4. Land of Silence and Darkness (1971)
In Land of Silence and Darkness, Herzog follows Fini Straubinger, a deaf, blind, and mute woman who attempts to help ease the isolation felt by others dealing with similar disabilities. Straubinger’s use of tactile sign language was what initially piqued Herzog’s interest; he watches as Straubinger communicates with people who rely solely on taste, smell, and touch to interact with their world. Herzog captures some beautiful moments, including Straubinger engaging with zoo animals and taking a flight on a plane with other deaf-blind passengers. In one of the more unsettling sequences, a deaf-blind child sits in a corner, banging his head against a radiator and slapping himself in the face, searching for any way to stimulate his senses. In another scene, the simple act of showering is revealed to be alien to a child who has no frame of reference for what water is. It’s a mindbending film.

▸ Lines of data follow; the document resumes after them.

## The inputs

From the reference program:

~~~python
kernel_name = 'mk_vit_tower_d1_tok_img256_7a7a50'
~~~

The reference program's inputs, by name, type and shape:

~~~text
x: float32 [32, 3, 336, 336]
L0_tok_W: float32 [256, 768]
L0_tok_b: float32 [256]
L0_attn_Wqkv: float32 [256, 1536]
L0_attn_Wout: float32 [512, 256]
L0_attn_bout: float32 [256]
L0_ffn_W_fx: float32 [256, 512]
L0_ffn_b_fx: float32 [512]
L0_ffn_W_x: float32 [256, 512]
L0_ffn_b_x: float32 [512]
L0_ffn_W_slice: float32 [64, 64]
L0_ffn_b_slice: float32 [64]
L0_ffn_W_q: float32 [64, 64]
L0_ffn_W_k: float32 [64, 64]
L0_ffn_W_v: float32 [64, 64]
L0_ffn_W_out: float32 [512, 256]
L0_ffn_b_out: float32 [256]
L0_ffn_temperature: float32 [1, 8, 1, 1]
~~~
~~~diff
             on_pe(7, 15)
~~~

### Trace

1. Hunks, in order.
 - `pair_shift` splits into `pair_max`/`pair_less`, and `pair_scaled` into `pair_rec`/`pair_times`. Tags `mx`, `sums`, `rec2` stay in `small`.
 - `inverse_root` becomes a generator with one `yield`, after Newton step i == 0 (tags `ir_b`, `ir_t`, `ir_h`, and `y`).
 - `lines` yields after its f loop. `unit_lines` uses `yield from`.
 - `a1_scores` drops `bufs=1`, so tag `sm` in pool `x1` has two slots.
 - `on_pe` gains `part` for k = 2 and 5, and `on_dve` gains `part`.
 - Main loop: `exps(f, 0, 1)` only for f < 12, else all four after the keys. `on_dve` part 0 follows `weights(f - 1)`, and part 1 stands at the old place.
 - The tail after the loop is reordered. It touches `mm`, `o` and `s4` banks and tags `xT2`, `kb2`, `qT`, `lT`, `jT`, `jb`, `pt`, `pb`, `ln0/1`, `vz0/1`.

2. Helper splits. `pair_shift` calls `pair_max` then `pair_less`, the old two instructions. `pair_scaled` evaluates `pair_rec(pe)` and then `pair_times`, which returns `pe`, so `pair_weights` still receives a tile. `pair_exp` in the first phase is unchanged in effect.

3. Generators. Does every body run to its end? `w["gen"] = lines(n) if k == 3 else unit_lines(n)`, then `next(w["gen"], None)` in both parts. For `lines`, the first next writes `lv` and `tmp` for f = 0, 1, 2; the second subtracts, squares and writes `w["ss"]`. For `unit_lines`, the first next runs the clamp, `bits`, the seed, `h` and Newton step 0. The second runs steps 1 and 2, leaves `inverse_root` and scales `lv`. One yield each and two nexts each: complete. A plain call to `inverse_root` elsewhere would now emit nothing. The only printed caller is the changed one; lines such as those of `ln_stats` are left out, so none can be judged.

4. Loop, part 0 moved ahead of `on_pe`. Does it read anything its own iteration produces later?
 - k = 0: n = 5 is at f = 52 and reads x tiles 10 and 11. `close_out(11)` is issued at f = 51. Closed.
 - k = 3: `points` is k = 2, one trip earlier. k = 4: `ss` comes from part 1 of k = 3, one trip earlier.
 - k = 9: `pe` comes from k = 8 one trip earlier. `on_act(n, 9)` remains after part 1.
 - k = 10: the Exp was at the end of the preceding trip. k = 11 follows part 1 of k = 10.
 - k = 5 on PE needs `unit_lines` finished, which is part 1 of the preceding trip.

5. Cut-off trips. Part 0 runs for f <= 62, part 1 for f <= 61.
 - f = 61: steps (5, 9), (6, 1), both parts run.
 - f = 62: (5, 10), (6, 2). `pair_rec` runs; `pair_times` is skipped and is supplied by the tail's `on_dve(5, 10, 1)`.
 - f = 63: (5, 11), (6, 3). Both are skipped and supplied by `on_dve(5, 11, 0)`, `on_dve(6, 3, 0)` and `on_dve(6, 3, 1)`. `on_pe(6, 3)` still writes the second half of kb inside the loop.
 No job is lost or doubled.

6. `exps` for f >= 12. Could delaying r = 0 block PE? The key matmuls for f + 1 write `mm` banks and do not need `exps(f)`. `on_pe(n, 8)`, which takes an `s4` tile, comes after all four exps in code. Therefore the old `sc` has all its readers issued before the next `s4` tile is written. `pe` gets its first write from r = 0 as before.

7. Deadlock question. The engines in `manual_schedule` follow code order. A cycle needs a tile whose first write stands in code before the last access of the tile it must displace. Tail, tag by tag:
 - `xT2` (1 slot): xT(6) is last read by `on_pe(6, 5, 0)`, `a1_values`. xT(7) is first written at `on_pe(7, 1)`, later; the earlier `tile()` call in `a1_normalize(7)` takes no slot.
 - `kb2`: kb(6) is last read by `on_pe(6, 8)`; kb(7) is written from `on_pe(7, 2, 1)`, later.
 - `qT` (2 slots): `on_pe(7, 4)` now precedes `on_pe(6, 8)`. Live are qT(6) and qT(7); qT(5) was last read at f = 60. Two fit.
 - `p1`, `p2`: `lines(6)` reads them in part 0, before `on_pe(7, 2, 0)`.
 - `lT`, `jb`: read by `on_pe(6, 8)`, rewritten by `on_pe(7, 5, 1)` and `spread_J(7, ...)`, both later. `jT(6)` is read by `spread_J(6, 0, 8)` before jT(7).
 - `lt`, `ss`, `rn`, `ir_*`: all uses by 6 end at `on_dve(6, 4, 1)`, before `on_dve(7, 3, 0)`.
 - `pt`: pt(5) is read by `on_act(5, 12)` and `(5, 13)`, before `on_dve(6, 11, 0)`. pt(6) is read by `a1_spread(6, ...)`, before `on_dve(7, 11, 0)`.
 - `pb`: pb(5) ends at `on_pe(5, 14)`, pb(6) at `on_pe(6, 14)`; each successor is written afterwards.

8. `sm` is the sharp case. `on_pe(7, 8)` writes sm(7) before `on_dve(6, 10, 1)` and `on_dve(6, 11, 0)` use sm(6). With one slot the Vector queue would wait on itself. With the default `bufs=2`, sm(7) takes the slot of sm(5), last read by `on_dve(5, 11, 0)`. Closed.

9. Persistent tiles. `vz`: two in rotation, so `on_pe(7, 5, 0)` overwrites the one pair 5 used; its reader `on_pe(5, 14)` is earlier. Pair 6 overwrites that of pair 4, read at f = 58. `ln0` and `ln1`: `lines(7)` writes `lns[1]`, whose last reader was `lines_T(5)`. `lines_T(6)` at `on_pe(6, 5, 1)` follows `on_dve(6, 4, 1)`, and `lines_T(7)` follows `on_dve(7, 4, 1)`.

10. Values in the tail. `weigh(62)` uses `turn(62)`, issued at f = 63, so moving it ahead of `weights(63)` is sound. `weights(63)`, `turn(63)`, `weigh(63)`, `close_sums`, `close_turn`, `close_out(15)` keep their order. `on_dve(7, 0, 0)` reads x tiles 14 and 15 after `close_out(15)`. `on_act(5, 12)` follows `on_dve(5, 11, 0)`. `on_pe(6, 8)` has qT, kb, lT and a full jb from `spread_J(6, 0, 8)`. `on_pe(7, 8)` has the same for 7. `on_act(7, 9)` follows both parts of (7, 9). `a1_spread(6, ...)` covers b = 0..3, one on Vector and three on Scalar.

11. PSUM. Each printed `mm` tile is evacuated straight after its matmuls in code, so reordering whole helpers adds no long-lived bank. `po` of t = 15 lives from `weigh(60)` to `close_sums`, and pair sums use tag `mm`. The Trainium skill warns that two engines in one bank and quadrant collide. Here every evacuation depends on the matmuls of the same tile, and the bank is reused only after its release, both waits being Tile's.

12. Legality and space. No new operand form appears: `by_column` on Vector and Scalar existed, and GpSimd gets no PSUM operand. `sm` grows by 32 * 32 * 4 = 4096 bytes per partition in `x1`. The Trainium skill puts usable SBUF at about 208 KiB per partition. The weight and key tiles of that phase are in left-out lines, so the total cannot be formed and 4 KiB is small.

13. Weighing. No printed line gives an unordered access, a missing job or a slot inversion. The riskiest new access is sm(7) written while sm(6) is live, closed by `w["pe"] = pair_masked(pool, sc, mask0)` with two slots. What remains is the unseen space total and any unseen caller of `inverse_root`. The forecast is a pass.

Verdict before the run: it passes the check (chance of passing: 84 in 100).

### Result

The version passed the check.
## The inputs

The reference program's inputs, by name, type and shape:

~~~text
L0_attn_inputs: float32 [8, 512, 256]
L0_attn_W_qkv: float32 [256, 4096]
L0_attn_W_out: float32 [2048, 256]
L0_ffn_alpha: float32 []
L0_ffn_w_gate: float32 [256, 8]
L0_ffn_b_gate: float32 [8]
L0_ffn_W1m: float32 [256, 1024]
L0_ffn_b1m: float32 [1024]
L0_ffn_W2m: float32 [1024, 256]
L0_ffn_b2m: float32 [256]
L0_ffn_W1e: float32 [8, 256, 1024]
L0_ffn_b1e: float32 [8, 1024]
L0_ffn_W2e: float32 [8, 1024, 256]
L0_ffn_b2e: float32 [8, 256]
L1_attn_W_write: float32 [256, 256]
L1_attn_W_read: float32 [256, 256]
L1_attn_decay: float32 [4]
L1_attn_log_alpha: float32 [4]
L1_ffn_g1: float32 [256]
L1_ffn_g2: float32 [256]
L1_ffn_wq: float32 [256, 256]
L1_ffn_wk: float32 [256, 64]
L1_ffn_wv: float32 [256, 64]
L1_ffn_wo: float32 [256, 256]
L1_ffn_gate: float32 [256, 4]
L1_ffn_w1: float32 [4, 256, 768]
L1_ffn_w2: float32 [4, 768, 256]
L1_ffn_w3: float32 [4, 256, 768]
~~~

3. Little Dieter Needs to Fly (1997)
This is the film that inspired Herzog’s narrative drama Rescue Dawn, starring Christian Bale and Steve Zahn. While that adaptation drew some criticism for the liberties Herzog took with the original story, Little Dieter Needs to Fly is known to contain just as many falsities. In one scene, subject Dieter Dengler talks of his time spent as a prisoner of war in Laos. Herzog shows him getting out of his car and shutting the door multiple times. He then opens and closes the front door of his house over and over, explaining that this obsessive behavior is a lingering result of having spent so much time under lock and key. In truth, Herzog orchestrated this scene to elevate this theme through the use of visuals. It’s this experimentation with fact and fiction (“ecstatic truth,” as Herzog calls it) that makes him one of the more daring filmmakers in the documentary world, and Little Dieter Needs to Fly as exciting and engaging as its big-budget Hollywood counterpart.
2. Fata Morgana (1971)
A truly unique piece of non-fiction filmmaking that could come only from the mind of Werner Herzog, this film combines narration reciting the Mayan creation myth with beautiful and sometimes bizarre images of the Sahara Desert. The title refers to a specific type of mirage which Herzog claims to have captured with his cameras. In one scene, a blurry vision of a busload of tourists shimmers in the distance, while Herzog states through narration that the image is actually a mirage. (You decide!) The film was originally intended to have a science-fiction sub-plot, but still retains some striking dystopian imagery that’s even stranger when set against the late sixties pop-folk songs of Leonard Cohen. Fata Morgana is a brilliant film.
1. Grizzly Man (2005)
Some might frown on Grizzly Man as too obvious a choice for the number-one spot on this list, but it captures all of the elements I love about Herzog’s films. Its star, late environmentalist Timothy Treadwell, is a captivating character, and both Herzog’s ruminations on nature, and his respect for Treadwell as a fellow “soldier of cinema,” are fascinating and at times hilarious. It’s also remarkable to see Treadwell’s earnest American sentimentality clash with Herzog’s Teutonic sensibilities. Grizzly Man is likely Herzog’s most accessible film to date, but it’s also a masterpiece.